Iglesia Católica
Esperar en Dios
Quién sabe qué nos deparará el futuro?, ¿qué mundo van a vivir nuestros hijos?, ¿cómo resultará el proyecto pensado?, ¿nos llegará el dinero para tener esto o aquello? Son preguntas constantes y recurrentes en toda época histórica y en toda edad. En realidad todos los hombres, a excepción de los desesperados y los indiferentes (antiguos «pasotas»), poseen esperanzas, aunque reducidas muchas veces a meras expectativas de futuro inmediato: encontrar trabajo, aprobar curso, disponer de suficiencia económica, realizar los proyectos que pienso me van a hacer feliz, encontrar y mantener el amor, el mismo hecho de la posibilidad de la alternancia democrática... En el fondo, toda crisis es crisis de esperanza. Y todo cambio radical es cambio de esperanza. Así pues, el termómetro que indica la temperatura emocional de una persona o de un pueblo es si vive «esperanzado». Muy distinta es la «ilusión», que tantas veces hace honor a la raíz etimológica y nos convierte en ilusos, soñadores instalados en una nube.

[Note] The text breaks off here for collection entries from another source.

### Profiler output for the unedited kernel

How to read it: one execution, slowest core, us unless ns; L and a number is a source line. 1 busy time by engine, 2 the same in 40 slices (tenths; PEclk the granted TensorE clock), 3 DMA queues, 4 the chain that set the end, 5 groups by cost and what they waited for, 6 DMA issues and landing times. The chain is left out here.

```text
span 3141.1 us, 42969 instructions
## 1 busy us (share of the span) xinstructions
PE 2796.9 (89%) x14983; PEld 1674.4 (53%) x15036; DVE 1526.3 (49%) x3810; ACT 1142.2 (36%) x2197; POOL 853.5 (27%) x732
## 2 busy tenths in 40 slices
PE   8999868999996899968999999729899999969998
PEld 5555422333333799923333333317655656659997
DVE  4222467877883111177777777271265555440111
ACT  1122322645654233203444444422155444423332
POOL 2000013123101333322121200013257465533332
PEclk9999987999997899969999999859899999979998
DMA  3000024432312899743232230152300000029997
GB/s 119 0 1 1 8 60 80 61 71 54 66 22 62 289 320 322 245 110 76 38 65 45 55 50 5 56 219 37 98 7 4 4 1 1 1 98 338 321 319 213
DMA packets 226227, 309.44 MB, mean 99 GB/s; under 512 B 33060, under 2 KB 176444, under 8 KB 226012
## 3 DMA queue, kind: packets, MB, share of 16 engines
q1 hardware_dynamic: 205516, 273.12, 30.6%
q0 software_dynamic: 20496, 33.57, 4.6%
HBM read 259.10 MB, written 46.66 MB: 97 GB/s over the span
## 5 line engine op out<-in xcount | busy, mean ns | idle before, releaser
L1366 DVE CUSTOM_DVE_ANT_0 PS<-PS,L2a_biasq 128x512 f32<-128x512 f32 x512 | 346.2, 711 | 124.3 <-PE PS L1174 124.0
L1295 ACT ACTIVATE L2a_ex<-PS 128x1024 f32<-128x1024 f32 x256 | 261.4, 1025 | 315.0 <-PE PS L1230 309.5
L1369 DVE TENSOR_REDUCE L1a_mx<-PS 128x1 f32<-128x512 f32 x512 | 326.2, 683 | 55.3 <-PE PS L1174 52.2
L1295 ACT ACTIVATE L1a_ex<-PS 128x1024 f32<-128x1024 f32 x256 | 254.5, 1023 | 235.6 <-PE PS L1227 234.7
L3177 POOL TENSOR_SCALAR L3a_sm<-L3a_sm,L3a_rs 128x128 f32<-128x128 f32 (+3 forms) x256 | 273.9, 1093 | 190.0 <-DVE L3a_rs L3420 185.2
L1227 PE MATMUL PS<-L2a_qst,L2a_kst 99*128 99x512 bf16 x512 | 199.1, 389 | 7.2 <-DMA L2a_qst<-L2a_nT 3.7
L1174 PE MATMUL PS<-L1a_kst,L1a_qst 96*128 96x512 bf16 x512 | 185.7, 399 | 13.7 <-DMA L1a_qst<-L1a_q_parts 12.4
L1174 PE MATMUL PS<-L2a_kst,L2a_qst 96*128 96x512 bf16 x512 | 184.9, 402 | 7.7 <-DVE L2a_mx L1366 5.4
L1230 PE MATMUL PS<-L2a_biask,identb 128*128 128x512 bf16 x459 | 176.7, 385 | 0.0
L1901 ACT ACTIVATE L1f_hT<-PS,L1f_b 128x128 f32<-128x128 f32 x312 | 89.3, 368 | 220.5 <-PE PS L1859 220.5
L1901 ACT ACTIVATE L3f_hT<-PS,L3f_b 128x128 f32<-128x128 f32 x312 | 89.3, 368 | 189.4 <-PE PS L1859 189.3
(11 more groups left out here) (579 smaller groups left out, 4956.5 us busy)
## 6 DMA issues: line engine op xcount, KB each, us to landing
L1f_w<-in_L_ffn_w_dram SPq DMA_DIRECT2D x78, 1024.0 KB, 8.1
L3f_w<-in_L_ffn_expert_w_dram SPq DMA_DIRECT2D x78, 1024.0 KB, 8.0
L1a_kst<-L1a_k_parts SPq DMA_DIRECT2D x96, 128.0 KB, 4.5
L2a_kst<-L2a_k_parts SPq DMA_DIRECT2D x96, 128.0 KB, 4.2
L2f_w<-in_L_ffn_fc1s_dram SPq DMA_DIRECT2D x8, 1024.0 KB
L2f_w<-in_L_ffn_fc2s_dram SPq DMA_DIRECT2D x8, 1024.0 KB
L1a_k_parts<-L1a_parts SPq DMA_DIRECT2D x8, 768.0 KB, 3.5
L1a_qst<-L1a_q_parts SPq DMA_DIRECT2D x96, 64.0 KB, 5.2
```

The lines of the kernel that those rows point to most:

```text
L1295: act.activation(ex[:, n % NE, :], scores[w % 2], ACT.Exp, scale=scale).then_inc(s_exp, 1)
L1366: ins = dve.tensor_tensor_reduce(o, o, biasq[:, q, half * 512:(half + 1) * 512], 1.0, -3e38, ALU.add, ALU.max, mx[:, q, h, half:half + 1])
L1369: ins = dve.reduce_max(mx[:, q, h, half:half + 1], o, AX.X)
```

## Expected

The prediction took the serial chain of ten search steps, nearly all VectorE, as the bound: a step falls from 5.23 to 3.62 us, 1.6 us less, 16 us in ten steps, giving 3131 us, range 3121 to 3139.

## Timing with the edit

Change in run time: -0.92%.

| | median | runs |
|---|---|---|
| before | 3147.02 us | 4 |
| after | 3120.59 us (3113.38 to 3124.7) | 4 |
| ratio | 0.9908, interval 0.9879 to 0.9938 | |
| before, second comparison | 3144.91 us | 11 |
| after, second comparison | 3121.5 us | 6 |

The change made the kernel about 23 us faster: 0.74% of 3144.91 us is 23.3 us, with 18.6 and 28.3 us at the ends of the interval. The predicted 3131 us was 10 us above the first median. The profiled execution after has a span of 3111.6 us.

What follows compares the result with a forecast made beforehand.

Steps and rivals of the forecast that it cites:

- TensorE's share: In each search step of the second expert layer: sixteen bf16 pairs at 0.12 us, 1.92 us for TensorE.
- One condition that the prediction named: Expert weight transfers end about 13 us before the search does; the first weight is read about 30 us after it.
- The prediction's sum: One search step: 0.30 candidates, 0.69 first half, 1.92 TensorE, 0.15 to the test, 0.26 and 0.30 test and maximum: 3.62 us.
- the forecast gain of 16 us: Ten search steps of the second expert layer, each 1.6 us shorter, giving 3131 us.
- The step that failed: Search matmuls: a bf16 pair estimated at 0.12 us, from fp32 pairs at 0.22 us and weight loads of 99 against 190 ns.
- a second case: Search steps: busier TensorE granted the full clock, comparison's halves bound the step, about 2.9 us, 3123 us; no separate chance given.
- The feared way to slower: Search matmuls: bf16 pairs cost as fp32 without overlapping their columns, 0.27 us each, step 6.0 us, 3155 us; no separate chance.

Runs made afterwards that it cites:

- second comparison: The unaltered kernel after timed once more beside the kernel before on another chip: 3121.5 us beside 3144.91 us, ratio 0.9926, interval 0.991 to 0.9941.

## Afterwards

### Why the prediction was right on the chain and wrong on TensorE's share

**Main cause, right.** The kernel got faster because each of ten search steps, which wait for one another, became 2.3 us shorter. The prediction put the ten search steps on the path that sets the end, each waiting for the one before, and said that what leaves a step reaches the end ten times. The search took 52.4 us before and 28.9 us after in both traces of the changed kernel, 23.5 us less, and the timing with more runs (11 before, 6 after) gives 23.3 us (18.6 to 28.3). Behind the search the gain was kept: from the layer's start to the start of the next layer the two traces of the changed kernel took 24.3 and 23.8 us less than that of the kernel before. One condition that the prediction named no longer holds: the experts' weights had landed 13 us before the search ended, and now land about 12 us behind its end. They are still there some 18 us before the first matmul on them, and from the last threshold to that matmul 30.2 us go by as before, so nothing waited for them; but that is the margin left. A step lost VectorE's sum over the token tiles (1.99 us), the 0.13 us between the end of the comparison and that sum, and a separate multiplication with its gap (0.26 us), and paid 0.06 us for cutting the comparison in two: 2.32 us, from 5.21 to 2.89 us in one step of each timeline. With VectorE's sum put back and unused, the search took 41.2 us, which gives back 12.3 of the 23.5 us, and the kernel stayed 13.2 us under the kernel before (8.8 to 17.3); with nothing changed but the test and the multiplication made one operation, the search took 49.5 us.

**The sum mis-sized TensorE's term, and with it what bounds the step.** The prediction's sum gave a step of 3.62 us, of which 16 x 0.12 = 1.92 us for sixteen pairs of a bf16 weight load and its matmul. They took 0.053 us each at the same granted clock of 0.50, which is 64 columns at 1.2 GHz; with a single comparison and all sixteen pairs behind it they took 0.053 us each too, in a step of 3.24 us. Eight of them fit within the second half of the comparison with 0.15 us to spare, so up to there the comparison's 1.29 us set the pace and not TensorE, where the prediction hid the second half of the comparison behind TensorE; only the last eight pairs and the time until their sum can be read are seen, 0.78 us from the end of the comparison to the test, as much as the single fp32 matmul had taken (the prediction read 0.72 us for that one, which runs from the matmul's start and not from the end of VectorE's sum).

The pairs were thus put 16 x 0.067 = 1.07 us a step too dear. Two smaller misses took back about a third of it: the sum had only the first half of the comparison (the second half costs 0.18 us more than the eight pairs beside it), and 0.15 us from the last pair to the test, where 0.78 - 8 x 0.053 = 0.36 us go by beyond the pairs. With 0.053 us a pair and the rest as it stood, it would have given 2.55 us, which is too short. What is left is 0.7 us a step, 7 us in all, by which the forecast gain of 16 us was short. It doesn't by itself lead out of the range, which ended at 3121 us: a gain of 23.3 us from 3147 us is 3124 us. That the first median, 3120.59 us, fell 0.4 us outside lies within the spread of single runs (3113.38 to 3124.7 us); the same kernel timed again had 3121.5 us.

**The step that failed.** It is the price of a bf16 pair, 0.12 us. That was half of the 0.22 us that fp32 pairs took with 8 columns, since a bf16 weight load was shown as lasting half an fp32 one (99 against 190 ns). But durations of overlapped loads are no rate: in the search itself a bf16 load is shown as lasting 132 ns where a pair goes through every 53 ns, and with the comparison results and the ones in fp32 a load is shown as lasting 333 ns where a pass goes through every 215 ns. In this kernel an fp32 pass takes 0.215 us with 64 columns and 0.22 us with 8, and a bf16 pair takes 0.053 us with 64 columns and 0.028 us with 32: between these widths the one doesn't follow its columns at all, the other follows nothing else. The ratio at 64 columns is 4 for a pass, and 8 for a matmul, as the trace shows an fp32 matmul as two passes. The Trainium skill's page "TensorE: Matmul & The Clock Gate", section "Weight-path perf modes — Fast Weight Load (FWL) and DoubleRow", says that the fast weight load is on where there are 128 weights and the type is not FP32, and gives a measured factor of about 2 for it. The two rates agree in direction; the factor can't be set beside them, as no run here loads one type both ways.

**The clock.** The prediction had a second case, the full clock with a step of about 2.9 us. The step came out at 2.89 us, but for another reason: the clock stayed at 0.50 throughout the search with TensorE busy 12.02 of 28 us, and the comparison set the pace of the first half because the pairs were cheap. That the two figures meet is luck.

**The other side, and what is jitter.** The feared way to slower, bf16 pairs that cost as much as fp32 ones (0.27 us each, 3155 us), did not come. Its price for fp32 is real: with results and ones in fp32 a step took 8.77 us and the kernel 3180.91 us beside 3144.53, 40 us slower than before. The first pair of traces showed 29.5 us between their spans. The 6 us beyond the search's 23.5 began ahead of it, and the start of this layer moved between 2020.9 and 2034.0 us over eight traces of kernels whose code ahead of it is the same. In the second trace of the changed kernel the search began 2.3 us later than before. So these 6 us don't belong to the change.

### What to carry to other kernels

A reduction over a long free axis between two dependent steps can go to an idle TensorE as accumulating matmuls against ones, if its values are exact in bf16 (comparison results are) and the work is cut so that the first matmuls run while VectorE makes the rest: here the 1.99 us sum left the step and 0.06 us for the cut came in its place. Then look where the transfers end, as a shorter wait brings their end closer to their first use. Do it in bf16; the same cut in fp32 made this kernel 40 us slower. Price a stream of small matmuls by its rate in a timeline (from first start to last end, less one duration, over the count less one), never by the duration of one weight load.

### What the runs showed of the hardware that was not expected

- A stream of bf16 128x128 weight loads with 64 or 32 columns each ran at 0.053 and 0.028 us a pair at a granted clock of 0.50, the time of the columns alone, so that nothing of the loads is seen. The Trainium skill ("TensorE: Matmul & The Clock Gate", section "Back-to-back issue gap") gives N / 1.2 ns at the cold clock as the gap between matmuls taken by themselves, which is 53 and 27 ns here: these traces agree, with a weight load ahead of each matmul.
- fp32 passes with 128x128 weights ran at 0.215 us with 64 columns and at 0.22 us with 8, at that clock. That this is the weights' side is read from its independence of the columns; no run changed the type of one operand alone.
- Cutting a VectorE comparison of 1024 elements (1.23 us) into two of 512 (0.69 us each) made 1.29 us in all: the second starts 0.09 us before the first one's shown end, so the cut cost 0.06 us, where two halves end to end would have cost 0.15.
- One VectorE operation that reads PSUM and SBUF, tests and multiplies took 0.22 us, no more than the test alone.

La «esperanza» es el centro de la reflexión cristiana que desde la liturgia de la Palabra se nos propone en este domingo. Desde la esperanza es reconsiderada la «fe» y es posible, efectiva y operante la «caridad». Con una promesa caminó Abraham sin saber adónde iba, pero consciente de que el Señor conducía su camino. El cristiano que espera, se apoya en las promesas de Dios realizadas en Jesucristo. No construye la esperanza desde sus propias convicciones y seguridades, desde su saber y entender, ni deduce la esperanza del concepto o la idea de Dios, sino de las lecciones de Dios en la historia, y de la persona y la obra de Jesucristo, y más concretamente de su muerte y resurrección. La esperanza, pues, es un don de Dios.

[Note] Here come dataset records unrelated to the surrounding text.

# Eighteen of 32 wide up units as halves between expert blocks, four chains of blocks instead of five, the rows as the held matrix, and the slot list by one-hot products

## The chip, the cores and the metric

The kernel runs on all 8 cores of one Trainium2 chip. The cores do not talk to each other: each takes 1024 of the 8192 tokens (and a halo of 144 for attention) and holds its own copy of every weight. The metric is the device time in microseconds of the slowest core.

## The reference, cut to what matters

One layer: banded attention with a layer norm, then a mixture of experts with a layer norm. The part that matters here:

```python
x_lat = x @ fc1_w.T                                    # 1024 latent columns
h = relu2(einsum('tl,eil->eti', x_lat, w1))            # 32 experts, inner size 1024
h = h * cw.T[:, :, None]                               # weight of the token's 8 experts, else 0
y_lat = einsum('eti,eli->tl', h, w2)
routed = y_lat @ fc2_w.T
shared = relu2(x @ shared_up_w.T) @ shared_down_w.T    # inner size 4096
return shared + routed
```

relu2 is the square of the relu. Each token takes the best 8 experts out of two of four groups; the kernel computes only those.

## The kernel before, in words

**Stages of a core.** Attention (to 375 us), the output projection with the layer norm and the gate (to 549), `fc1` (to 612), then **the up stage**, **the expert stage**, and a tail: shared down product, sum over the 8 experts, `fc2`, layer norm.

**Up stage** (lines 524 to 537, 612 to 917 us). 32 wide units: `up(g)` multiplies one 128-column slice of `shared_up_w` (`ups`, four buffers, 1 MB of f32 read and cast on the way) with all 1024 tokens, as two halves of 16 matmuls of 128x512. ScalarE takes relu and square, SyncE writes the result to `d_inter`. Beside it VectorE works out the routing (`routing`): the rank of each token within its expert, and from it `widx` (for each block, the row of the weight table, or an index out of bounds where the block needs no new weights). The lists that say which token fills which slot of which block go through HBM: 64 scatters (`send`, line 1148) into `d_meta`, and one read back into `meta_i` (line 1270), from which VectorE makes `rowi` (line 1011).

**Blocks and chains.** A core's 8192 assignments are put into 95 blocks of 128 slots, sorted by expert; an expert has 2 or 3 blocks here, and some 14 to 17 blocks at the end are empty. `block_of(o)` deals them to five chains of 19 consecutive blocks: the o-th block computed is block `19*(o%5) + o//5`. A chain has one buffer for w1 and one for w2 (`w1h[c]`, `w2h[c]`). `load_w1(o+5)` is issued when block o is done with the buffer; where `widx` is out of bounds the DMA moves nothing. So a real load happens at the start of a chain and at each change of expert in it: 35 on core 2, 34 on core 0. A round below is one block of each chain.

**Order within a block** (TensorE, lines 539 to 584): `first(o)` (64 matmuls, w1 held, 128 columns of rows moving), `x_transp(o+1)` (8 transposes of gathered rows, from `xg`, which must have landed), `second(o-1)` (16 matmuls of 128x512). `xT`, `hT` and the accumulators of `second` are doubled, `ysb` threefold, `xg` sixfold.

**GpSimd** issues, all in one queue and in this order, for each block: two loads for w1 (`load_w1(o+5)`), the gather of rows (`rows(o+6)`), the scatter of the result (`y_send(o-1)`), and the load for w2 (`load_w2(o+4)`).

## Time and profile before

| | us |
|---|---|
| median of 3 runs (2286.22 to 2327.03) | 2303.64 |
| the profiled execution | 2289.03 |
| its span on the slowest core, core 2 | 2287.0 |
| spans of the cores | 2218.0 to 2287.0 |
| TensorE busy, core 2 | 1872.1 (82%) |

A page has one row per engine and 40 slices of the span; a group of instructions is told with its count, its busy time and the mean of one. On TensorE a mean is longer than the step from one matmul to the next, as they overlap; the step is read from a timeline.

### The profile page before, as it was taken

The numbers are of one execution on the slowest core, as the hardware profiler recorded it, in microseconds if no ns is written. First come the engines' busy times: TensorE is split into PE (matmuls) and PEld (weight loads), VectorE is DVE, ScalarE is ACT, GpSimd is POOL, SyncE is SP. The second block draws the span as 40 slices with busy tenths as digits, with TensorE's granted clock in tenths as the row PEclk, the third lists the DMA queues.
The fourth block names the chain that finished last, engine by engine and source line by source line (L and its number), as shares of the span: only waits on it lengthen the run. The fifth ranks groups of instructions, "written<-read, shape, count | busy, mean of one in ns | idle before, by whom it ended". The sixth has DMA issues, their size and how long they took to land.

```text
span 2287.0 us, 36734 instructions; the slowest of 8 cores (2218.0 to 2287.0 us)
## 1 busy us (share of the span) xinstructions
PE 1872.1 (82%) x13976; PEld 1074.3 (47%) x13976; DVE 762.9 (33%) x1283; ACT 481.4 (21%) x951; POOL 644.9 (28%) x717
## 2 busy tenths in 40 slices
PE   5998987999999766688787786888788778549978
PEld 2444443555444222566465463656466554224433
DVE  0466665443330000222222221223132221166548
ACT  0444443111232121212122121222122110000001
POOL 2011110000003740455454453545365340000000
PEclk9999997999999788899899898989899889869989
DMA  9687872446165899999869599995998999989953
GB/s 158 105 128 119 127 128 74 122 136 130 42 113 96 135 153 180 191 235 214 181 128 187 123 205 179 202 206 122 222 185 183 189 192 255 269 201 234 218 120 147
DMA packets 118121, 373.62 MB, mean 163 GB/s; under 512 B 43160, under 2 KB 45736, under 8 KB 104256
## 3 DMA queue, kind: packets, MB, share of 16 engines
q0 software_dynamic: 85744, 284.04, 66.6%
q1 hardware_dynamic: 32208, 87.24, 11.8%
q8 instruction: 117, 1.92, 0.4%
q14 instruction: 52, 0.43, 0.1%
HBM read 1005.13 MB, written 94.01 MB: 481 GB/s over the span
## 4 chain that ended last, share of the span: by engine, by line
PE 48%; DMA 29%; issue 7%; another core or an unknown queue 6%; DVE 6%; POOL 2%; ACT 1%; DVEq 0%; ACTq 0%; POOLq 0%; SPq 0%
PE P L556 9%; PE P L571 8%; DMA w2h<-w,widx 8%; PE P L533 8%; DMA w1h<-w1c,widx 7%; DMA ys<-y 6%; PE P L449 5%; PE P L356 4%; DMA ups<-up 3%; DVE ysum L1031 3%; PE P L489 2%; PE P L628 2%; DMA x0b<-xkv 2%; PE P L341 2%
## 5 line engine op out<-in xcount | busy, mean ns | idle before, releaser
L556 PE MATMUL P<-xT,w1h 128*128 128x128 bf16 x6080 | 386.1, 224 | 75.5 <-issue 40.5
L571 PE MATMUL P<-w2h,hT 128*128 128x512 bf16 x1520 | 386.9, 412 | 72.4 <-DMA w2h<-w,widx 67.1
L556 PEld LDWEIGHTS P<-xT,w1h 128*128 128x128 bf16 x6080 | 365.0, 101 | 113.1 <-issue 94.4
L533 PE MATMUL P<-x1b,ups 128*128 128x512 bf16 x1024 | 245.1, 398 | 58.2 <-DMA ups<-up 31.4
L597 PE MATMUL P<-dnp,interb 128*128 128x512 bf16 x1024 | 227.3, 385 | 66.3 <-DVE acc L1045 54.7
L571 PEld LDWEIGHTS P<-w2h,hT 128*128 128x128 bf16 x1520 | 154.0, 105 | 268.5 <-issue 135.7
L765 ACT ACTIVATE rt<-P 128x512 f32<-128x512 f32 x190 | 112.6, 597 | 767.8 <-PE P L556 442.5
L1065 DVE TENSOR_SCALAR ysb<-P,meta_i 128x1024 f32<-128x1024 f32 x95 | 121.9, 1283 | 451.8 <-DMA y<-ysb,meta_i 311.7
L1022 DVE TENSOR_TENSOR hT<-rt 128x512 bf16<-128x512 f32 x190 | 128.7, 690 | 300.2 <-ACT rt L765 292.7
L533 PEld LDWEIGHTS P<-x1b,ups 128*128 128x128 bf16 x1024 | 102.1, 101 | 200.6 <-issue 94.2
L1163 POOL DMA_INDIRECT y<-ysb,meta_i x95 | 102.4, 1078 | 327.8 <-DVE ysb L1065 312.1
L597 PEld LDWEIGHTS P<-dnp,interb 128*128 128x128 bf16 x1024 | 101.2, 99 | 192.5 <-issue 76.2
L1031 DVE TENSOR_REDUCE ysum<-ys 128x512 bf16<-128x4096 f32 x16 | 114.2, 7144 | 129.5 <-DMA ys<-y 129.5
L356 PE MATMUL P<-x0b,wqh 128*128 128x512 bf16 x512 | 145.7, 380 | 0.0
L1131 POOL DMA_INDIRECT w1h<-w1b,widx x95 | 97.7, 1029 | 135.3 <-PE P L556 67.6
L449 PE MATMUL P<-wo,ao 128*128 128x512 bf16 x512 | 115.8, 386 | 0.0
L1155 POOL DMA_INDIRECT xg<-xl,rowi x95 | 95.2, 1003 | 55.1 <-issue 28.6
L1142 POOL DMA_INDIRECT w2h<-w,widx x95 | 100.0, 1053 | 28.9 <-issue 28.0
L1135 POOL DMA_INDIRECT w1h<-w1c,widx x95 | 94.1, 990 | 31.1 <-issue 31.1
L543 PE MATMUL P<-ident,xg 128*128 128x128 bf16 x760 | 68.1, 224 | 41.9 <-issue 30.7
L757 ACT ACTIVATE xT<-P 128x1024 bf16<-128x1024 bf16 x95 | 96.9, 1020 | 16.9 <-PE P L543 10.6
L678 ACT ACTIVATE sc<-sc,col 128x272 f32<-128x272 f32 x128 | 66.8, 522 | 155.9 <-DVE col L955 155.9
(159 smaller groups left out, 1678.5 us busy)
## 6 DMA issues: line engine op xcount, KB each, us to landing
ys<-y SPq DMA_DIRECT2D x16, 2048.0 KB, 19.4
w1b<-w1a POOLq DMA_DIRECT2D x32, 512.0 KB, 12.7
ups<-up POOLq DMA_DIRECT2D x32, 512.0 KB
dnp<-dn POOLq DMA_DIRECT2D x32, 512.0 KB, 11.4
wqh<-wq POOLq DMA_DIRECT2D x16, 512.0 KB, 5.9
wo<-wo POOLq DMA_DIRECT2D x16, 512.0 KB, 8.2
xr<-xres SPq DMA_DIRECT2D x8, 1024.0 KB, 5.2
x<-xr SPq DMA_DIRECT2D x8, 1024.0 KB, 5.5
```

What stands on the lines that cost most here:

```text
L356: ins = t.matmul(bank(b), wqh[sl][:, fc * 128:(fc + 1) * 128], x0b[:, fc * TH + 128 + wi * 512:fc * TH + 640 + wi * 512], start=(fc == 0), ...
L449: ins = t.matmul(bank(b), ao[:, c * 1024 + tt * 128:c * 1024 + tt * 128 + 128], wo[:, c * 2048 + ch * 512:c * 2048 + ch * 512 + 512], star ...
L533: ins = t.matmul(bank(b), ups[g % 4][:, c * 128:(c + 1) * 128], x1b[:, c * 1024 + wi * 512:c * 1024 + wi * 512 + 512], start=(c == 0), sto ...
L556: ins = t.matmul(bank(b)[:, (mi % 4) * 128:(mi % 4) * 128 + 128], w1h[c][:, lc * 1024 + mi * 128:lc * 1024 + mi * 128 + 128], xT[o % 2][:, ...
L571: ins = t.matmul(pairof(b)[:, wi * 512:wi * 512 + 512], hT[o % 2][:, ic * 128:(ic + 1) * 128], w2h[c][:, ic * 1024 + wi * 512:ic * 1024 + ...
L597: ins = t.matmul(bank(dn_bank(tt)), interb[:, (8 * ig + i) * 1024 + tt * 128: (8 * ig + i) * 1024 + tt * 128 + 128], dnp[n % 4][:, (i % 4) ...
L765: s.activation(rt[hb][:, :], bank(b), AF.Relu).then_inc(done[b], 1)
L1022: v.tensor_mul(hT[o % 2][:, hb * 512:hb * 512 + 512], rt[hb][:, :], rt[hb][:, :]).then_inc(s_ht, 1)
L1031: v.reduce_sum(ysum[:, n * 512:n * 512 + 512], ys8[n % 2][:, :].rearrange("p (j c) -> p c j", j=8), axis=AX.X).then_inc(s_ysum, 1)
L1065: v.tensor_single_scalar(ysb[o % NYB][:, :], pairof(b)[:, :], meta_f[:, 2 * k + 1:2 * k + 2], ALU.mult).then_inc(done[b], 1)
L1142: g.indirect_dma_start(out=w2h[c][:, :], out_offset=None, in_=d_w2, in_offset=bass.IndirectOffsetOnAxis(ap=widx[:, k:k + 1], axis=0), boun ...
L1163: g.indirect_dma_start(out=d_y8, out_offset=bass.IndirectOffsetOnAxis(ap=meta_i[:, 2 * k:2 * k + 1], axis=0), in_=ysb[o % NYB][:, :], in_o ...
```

El evangelio de hoy, en continuidad con la parábola del rico necio del domingo pasado, insiste en una serie de recomendaciones saludables para nosotros. Frente a la inseguridad en todos los órdenes -trabajo, economía, futuro, en las calles, en las casas, y hasta en las propias personas y sus fidelidades-, inseguridad que crea mecanismos de defensa y actitudes de hostilidad, recelo o juicio frente a los otros, hoy la liturgia nos habla de la «seguridad del creyente», y nos invita a la esperanza, a la confianza y a la vigilia permanente: «No temas, pequeño rebaño… Vended vuestros bienes y dad limosna; haceos talegas que no se echan a perder, y un tesoro inagotable en el cielo… porque donde está vuestro tesoro allí estará también vuestro corazón… Tened ceñida la cintura y encendidas las lámparas… dichosos los criados a quienes el Señor, al llegar, los encuentre en vela…».
Este modo de vivir es extraño a nuestros contemporáneos, pero da veracidad y validez a nuestra fe. Ésta es nuestra tarea, y el mejor servicio que podemos prestar a los hombres de hoy: ser testigos de una «Vida nueva».